Peut-être connaissez vous Manchu ? Ce fabuleux illustrateur à qui on doit, notamment mais pas que, la couverture de ce Bifrost (enfin LES couvertures car il y en a une spéciale pour les abonnés et collaborateurs (qui sert d’illustration à cet article) et une autre « standards » pour toutes celles et tous ceux qui achètent le Bifrost en dehors des canaux béliaux).
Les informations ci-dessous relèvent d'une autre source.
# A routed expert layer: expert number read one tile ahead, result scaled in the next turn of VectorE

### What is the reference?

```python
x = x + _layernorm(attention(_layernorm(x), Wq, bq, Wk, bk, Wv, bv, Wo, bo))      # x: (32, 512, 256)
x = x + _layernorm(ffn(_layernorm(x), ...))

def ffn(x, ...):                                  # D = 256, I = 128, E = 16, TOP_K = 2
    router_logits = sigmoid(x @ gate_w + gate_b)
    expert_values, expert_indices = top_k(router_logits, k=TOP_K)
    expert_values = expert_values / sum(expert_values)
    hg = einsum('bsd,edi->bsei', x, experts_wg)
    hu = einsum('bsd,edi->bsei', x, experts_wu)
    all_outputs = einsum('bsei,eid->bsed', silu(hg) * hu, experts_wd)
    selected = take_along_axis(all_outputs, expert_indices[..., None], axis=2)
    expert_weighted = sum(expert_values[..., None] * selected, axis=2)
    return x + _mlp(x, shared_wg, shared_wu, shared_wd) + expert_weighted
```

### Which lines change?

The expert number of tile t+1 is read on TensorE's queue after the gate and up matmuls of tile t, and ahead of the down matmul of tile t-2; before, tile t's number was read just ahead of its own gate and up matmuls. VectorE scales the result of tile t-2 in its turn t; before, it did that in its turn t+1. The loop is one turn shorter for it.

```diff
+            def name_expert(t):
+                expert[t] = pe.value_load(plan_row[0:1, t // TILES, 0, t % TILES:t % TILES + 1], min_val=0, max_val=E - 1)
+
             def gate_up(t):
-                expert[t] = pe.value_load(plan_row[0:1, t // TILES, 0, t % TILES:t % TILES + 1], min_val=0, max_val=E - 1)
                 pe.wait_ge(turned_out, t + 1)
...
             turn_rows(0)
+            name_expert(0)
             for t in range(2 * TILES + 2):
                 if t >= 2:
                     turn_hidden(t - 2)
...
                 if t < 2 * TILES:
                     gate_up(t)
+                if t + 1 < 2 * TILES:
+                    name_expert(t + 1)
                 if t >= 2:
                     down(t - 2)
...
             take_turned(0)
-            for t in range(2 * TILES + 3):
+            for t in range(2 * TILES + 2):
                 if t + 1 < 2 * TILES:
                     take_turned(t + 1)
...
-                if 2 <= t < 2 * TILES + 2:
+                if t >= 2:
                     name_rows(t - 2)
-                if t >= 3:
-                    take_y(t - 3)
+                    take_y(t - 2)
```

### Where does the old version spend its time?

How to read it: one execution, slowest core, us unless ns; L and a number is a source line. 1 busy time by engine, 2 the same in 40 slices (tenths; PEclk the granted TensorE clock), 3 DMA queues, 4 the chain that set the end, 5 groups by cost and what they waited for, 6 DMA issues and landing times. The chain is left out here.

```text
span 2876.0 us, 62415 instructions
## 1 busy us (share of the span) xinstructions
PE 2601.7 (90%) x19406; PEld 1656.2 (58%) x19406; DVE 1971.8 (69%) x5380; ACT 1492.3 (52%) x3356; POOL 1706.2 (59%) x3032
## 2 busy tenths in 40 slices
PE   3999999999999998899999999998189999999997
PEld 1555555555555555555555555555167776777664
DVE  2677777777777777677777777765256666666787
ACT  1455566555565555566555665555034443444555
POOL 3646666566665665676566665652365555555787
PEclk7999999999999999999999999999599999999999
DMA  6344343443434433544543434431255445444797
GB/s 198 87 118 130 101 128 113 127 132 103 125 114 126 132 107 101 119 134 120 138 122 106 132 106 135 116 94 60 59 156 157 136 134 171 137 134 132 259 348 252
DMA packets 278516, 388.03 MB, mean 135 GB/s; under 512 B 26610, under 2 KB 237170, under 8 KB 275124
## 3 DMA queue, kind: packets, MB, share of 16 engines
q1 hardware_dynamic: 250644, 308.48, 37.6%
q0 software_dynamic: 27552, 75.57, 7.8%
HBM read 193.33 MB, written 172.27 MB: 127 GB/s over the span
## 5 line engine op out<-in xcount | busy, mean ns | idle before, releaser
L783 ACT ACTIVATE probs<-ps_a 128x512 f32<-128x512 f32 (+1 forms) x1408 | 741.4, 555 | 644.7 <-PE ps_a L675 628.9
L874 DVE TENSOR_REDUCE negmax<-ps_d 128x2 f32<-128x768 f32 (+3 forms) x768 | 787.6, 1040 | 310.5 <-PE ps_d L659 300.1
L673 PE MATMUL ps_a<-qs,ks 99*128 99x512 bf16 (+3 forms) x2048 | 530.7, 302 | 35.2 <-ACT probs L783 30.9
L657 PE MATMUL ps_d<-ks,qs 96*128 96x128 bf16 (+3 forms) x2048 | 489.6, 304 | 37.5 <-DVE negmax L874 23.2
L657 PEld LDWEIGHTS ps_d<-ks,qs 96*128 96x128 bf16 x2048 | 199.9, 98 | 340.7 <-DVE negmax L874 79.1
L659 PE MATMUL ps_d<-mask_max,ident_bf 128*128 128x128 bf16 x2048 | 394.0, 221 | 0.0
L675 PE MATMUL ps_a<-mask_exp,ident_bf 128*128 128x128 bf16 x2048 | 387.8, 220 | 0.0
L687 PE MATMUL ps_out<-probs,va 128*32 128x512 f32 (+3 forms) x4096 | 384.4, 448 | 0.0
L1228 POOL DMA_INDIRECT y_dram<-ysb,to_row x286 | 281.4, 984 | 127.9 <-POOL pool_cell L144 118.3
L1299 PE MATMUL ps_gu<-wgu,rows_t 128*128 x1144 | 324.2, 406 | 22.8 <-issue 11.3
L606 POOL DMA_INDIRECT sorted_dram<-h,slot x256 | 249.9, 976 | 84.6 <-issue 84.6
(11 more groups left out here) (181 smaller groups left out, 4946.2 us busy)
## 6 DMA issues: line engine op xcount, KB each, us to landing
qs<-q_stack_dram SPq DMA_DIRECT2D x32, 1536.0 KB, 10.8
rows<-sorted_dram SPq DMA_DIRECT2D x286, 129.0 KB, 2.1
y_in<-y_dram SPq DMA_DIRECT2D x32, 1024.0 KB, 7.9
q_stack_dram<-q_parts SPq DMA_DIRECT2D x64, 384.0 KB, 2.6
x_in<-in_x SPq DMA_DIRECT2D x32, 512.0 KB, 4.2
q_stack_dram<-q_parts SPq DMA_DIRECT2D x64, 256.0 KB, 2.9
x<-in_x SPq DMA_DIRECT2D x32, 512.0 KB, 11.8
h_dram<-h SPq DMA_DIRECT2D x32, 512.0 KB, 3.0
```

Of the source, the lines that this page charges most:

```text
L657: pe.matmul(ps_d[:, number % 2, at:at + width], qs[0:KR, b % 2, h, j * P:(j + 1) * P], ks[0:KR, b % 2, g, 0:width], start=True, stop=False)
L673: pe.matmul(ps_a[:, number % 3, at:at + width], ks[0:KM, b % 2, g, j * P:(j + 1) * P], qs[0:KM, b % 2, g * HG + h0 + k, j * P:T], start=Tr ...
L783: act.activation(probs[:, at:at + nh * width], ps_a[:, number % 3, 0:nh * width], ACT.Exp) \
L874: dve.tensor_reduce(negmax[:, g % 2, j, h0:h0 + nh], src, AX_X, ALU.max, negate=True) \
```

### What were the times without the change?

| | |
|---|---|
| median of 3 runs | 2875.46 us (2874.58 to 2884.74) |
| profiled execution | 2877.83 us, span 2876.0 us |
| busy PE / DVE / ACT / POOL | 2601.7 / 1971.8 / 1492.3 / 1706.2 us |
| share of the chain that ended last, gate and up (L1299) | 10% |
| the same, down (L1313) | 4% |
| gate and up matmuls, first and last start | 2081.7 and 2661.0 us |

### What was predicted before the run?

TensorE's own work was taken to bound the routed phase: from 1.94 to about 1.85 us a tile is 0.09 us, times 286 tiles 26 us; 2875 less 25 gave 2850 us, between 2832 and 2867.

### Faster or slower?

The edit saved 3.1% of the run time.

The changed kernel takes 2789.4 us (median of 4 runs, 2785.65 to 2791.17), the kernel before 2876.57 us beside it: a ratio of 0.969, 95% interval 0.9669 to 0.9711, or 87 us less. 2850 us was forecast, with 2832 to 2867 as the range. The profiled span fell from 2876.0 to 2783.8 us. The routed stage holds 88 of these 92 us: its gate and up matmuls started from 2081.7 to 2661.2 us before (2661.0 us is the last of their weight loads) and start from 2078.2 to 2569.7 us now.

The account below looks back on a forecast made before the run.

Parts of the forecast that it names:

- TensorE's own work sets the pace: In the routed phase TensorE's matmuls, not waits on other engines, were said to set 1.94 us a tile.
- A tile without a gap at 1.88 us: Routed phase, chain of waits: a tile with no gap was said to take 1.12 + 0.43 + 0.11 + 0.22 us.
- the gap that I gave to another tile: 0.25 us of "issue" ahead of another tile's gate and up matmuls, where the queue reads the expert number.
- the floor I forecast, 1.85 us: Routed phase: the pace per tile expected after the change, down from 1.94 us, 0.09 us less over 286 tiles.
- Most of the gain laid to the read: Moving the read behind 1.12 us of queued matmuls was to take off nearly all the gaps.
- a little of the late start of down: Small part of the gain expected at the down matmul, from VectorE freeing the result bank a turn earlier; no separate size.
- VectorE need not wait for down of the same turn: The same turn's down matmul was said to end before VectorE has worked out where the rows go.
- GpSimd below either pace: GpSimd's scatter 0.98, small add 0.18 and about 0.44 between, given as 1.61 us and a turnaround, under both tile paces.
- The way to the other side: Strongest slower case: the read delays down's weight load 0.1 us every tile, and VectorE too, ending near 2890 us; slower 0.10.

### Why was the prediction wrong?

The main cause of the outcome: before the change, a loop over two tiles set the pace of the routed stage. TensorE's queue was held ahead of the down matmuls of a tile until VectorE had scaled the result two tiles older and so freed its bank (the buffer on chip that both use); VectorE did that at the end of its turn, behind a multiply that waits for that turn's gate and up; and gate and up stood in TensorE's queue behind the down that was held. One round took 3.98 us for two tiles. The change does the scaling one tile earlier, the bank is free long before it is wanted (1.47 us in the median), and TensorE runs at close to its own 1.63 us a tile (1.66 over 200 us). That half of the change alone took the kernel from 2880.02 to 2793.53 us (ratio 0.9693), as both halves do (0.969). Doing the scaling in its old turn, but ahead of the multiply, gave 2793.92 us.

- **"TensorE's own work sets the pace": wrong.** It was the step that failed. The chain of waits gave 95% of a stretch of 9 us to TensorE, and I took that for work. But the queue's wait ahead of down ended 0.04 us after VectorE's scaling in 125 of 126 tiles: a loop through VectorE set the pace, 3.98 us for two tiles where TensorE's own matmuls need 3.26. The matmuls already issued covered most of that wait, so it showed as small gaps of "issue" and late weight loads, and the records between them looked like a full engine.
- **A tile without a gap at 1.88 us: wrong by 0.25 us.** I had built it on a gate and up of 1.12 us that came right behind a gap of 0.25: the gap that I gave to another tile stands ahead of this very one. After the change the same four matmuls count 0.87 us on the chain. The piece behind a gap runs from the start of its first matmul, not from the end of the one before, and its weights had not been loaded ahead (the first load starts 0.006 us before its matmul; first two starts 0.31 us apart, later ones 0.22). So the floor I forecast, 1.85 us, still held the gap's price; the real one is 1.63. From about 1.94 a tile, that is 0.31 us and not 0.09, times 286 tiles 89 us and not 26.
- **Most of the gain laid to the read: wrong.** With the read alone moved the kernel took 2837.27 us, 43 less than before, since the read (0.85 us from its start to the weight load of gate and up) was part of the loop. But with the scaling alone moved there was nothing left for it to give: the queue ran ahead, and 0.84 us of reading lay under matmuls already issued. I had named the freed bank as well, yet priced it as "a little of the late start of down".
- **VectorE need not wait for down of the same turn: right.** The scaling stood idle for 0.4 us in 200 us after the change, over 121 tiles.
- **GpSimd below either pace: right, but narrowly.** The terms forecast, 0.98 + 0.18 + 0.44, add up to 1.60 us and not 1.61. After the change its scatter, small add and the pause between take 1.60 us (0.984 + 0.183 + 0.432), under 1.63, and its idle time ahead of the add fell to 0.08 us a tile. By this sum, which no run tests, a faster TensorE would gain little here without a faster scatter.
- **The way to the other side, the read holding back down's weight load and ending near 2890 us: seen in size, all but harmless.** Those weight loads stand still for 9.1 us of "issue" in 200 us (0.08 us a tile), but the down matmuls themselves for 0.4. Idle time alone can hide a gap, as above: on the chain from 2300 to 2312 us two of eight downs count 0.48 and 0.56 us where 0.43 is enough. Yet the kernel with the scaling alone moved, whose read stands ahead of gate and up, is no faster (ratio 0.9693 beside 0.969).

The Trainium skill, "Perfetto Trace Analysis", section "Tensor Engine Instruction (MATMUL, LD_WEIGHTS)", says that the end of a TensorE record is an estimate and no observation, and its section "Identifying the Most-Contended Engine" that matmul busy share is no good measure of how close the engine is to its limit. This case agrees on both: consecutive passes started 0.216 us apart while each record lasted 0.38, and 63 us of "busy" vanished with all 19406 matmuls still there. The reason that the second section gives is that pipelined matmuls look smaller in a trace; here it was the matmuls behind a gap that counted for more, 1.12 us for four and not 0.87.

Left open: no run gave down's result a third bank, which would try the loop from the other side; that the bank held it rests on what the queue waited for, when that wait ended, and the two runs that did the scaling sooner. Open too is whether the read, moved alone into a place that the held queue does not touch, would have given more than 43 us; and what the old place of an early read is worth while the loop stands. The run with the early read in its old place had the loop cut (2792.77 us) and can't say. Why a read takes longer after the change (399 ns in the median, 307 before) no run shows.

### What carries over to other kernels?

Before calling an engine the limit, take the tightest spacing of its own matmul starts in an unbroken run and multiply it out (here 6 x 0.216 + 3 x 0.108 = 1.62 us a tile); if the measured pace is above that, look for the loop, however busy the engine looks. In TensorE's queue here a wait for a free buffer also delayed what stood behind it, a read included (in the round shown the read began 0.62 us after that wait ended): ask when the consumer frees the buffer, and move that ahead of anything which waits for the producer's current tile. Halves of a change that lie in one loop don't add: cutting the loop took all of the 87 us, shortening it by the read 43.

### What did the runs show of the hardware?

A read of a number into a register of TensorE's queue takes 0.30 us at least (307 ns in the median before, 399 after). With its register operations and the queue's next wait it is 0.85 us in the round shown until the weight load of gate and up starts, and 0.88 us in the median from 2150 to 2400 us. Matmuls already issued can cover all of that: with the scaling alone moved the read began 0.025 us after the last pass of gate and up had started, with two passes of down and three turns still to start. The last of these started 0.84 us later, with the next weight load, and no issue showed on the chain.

Il se livre à Erwann Perchoc et ça m’a beaucoup plu de découvrir l’homme derrière ces magnifiques illustrations. On a tendance à oublier le rôle fondamental des illustrateurs dans le processus éditorial, c’est bien que le Bélial les mette ainsi en avant.

Le mot de la fin :
Voici donc ma lecture du troisième numéro du Bifrost et je ne regrette toujours pas mon abonnement puisque ma culture littéraire gagne des niveaux à une vitesse phénoménale grâce à cette revue ! J’adore l’aspect découverte et le travail effectué par l’équipe éditoriale qui est de grande qualité. Ici, j’ai tout particulièrement aimé m’initier à Arthur C. Clarke car je n’aurais probablement jamais lu cet auteur sans ce Bifrost… et ç’aurait été très dommage.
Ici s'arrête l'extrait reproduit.